The records:
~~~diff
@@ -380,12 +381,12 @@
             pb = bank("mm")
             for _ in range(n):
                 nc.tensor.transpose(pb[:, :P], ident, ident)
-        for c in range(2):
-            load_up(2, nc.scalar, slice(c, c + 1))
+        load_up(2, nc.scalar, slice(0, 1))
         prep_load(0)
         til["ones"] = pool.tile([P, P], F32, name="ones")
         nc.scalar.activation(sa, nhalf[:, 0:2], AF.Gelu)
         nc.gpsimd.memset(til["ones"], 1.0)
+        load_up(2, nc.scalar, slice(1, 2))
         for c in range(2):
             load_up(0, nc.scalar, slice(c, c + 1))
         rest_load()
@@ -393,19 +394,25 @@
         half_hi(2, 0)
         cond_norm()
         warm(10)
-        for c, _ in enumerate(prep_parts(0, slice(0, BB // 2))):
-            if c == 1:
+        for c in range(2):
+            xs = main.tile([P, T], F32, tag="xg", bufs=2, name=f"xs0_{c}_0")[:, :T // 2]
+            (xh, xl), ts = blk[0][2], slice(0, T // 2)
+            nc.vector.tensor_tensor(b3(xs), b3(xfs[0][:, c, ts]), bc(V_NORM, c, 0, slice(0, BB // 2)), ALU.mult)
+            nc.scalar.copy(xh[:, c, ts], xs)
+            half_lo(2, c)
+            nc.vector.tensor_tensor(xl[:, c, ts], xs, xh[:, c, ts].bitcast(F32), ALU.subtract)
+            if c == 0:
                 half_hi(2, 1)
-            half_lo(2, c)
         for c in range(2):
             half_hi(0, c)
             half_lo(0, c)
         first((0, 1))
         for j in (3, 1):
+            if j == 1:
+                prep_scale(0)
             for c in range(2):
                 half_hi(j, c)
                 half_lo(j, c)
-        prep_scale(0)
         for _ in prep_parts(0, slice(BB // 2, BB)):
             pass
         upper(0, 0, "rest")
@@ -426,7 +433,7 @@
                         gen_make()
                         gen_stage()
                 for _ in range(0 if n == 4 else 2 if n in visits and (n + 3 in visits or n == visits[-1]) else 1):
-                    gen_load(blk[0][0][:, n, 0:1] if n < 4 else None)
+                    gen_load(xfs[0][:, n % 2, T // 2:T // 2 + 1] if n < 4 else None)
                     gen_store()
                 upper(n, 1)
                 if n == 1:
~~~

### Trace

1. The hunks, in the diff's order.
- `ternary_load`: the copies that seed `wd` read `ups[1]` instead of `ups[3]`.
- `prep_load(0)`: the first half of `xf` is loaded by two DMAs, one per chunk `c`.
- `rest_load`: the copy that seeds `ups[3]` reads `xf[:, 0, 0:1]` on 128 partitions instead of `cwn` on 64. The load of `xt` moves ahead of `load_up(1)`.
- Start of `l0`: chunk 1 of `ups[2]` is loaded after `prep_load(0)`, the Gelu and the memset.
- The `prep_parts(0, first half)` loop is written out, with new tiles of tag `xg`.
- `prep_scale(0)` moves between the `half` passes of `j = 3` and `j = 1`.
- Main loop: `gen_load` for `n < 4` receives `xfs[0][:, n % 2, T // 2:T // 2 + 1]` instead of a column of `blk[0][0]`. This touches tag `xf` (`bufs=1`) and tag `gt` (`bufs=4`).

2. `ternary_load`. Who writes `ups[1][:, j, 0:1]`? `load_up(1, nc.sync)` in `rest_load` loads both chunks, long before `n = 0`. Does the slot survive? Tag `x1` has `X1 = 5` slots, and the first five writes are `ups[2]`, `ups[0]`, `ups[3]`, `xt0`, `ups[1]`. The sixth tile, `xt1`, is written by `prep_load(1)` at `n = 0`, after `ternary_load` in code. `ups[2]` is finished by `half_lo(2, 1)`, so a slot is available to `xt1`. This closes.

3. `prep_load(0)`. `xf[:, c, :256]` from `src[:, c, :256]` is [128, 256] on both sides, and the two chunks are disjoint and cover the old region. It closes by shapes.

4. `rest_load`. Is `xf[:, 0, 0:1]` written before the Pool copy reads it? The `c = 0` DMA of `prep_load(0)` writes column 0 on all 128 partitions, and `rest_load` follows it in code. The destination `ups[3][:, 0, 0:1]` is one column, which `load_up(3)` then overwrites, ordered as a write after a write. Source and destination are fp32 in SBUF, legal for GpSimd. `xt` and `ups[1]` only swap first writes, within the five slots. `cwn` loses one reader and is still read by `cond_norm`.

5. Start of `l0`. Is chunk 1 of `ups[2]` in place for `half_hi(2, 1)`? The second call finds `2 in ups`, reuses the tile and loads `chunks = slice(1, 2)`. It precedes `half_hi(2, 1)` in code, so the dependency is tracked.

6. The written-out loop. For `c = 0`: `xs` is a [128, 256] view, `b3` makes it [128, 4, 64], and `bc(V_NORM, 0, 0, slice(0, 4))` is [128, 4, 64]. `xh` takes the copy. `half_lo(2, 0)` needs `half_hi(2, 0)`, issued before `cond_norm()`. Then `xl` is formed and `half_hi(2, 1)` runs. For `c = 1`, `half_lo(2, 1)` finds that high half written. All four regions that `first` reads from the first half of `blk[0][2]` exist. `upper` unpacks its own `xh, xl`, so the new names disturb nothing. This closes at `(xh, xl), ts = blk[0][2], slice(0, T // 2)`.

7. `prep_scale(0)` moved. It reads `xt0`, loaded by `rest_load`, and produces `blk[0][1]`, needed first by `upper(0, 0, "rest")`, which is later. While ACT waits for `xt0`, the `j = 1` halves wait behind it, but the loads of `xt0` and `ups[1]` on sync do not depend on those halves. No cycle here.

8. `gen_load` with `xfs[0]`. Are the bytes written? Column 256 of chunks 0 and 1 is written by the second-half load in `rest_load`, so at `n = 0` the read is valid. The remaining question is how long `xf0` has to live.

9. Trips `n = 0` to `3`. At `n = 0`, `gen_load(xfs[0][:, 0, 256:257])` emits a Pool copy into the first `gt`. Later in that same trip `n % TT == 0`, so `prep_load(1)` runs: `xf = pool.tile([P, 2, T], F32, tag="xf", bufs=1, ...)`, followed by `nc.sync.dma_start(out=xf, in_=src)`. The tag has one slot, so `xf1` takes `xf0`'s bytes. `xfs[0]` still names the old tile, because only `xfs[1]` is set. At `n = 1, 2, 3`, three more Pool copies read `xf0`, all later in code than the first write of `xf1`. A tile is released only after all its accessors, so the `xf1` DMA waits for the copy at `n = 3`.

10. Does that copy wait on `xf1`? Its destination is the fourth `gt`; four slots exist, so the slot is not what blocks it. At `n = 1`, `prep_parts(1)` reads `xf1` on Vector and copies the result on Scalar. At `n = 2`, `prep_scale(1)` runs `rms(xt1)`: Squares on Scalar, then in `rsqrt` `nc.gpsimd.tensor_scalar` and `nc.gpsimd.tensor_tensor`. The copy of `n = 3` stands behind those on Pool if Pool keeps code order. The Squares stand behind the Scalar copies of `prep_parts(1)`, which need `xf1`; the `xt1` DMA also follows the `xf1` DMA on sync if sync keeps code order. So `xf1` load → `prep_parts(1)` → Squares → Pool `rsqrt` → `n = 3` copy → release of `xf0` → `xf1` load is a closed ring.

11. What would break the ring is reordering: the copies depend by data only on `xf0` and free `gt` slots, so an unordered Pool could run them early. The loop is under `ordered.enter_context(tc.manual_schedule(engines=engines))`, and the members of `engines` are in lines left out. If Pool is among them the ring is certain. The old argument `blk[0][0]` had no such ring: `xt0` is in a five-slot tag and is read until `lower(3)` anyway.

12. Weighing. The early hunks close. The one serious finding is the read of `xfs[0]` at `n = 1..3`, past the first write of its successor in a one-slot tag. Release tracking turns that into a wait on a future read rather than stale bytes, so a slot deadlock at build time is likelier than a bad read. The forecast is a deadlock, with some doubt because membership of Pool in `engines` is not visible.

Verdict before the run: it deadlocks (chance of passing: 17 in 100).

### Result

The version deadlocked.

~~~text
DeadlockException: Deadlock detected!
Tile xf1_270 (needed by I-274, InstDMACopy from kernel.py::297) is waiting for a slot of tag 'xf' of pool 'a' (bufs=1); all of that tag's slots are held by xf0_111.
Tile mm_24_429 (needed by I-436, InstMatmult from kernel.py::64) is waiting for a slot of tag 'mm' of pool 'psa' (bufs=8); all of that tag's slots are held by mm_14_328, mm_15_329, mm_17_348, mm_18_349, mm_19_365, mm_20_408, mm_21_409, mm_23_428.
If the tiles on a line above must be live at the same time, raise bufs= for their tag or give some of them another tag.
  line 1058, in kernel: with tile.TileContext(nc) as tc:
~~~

Problem to work on:
How many lines of the material above hold the string "same"? Reply with the number and nothing else.

Response for this exercise:
2